**WORK INSTRUCTIONS**
When a line in the listing below contains the word "Pool", return a copy of that line.

**INFORMATION**
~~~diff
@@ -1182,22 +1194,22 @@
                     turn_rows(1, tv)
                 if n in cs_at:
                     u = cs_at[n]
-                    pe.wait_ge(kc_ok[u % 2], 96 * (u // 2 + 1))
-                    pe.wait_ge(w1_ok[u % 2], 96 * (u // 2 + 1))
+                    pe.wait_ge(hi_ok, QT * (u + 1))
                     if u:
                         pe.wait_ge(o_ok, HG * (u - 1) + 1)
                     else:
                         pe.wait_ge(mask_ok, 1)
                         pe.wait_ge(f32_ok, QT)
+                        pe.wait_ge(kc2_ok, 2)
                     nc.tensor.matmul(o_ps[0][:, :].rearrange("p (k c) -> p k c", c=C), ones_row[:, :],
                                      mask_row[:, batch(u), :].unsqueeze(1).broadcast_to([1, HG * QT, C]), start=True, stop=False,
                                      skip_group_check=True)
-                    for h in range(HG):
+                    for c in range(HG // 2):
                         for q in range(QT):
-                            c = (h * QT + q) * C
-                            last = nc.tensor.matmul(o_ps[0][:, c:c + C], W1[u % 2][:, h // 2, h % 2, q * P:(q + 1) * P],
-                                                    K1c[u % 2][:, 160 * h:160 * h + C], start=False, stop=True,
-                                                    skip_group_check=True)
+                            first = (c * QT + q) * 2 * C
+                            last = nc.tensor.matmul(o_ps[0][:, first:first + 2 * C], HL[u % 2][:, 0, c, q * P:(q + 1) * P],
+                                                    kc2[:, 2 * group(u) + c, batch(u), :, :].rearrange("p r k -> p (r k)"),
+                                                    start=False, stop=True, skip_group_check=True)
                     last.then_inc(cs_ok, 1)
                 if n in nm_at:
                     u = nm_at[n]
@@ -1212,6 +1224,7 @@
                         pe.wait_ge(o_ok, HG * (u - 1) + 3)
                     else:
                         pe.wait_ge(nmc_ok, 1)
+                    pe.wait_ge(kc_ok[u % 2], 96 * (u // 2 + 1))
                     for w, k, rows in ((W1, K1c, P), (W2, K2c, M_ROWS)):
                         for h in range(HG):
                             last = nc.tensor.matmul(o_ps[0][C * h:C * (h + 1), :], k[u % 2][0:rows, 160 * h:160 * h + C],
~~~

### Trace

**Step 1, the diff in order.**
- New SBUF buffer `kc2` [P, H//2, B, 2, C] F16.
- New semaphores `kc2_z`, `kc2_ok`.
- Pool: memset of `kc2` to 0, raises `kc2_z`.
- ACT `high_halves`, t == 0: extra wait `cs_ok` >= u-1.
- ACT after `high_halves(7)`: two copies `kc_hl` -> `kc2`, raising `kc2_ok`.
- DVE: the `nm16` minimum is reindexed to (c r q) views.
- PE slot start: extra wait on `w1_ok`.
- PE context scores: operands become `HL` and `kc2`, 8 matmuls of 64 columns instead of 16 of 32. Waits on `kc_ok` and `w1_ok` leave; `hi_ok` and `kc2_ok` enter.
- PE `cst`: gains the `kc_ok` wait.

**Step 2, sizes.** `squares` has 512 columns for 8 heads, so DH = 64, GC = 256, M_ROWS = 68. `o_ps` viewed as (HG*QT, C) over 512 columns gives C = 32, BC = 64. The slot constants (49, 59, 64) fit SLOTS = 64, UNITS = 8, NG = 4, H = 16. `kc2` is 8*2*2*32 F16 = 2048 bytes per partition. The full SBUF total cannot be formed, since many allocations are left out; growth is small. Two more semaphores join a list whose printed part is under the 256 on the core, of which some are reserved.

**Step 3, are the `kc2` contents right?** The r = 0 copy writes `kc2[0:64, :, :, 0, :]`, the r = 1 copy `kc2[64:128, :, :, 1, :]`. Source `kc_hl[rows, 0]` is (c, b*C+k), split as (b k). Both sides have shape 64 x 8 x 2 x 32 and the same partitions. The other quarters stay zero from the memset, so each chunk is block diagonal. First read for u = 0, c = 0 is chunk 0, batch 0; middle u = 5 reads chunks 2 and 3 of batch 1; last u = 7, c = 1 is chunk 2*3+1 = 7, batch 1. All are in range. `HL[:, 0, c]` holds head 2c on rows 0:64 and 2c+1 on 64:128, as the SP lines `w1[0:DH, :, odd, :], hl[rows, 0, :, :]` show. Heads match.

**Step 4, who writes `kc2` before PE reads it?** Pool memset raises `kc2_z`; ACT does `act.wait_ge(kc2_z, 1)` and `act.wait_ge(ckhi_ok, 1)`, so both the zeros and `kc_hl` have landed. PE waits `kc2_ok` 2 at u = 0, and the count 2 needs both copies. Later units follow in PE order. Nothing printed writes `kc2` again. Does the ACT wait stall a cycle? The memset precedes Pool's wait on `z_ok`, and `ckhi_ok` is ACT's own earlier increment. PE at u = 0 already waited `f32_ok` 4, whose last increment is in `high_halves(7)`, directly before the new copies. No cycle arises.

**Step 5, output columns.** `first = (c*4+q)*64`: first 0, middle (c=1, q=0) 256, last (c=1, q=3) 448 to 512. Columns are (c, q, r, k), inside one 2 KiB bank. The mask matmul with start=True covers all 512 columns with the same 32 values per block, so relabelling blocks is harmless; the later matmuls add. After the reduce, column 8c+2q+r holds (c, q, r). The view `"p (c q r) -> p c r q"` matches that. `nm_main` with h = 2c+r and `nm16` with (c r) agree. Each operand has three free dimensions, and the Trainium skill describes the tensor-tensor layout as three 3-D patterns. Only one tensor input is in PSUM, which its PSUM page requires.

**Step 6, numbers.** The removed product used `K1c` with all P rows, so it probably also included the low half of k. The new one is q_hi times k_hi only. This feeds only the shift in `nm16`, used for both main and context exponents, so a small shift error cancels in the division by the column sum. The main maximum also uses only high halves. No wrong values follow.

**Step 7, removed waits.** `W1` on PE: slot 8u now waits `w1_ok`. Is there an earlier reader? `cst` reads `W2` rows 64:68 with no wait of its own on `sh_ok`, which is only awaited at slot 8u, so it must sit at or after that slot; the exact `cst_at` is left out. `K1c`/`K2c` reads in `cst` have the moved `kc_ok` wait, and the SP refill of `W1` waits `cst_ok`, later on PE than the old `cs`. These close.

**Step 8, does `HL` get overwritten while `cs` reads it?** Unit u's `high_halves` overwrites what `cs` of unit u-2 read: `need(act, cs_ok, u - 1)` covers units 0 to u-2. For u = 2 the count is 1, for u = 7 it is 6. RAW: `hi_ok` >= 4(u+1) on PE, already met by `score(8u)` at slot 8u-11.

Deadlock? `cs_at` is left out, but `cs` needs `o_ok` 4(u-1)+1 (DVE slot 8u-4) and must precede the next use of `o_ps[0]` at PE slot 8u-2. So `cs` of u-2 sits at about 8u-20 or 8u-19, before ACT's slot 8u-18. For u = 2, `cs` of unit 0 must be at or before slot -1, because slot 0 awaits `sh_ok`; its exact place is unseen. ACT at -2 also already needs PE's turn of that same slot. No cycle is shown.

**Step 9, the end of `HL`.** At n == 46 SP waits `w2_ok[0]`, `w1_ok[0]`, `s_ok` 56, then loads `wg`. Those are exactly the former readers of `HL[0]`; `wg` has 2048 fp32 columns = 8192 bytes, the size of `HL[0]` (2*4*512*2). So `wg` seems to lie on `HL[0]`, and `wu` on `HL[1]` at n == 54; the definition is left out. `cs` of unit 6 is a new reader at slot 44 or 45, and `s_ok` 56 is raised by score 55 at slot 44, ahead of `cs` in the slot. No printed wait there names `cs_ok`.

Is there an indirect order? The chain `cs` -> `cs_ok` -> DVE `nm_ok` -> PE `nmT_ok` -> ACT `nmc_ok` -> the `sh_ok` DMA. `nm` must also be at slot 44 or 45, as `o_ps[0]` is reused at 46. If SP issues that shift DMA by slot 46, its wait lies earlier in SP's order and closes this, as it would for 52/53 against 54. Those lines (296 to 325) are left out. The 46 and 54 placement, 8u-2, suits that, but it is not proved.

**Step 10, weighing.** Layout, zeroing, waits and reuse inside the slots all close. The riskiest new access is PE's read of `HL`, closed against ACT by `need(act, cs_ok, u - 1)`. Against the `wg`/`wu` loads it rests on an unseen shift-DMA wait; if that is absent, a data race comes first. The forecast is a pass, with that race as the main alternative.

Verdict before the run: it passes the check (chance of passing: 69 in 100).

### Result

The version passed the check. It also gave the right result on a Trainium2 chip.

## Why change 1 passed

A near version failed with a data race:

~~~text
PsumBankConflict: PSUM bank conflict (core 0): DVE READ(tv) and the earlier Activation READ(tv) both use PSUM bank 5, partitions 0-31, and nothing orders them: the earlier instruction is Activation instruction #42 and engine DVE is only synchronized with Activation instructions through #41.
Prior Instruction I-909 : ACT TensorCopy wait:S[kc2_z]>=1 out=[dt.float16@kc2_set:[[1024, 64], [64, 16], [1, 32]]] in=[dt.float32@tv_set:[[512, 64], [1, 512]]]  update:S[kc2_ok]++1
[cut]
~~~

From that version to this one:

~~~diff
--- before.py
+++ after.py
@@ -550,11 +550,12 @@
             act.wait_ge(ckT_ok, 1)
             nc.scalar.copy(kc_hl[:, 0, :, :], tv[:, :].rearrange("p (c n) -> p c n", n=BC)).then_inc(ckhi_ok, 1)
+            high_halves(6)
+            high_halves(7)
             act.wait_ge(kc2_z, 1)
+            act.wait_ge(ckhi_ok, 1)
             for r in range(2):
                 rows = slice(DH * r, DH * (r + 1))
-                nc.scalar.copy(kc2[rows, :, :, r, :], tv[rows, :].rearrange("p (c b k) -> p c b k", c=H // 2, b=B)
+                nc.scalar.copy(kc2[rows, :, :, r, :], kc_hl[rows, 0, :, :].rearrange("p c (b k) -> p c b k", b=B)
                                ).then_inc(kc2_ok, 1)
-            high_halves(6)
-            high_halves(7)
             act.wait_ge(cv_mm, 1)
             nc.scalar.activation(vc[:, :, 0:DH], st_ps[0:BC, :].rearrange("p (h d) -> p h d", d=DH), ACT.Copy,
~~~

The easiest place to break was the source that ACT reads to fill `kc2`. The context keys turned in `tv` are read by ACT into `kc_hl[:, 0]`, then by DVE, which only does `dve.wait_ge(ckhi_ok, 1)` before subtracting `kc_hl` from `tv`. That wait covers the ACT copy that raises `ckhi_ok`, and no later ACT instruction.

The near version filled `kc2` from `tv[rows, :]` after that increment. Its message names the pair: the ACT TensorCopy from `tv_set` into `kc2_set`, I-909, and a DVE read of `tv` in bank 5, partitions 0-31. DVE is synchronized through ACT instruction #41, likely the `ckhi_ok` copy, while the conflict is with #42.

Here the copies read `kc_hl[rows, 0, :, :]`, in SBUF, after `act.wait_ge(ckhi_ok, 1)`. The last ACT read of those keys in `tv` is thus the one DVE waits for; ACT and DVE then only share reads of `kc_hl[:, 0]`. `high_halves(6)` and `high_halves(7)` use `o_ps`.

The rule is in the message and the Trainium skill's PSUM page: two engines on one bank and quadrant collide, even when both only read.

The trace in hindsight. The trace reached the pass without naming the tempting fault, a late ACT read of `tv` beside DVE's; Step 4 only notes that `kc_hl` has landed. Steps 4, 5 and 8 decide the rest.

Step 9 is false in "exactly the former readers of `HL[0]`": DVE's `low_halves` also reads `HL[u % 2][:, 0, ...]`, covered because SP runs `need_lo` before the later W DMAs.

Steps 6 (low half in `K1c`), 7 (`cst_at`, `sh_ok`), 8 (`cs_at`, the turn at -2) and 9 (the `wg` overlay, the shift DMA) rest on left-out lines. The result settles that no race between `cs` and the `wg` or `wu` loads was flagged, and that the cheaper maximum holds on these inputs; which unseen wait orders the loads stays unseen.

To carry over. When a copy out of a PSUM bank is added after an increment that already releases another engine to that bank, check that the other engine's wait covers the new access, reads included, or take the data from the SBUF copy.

**REPLY**
- Pool: memset of `kc2` to 0, raises `kc2_z`.
**Step 4, who writes `kc2` before PE reads it?** Pool memset raises `kc2_z`; ACT does `act.wait_ge(kc2_z, 1)` and `act.wait_ge(ckhi_ok, 1)`, so both the zeros and `kc_hl` have landed. PE waits `kc2_ok` 2 at u = 0, and the count 2 needs both copies. Later units follow in PE order. Nothing printed writes `kc2` again. Does the ACT wait stall a cycle? The memset precedes Pool's wait on `z_ok`, and `ckhi_ok` is ACT's own earlier increment. PE at u = 0 already waited `f32_ok` 4, whose last increment is in `high_halves(7)`, directly before the new copies. No cycle arises.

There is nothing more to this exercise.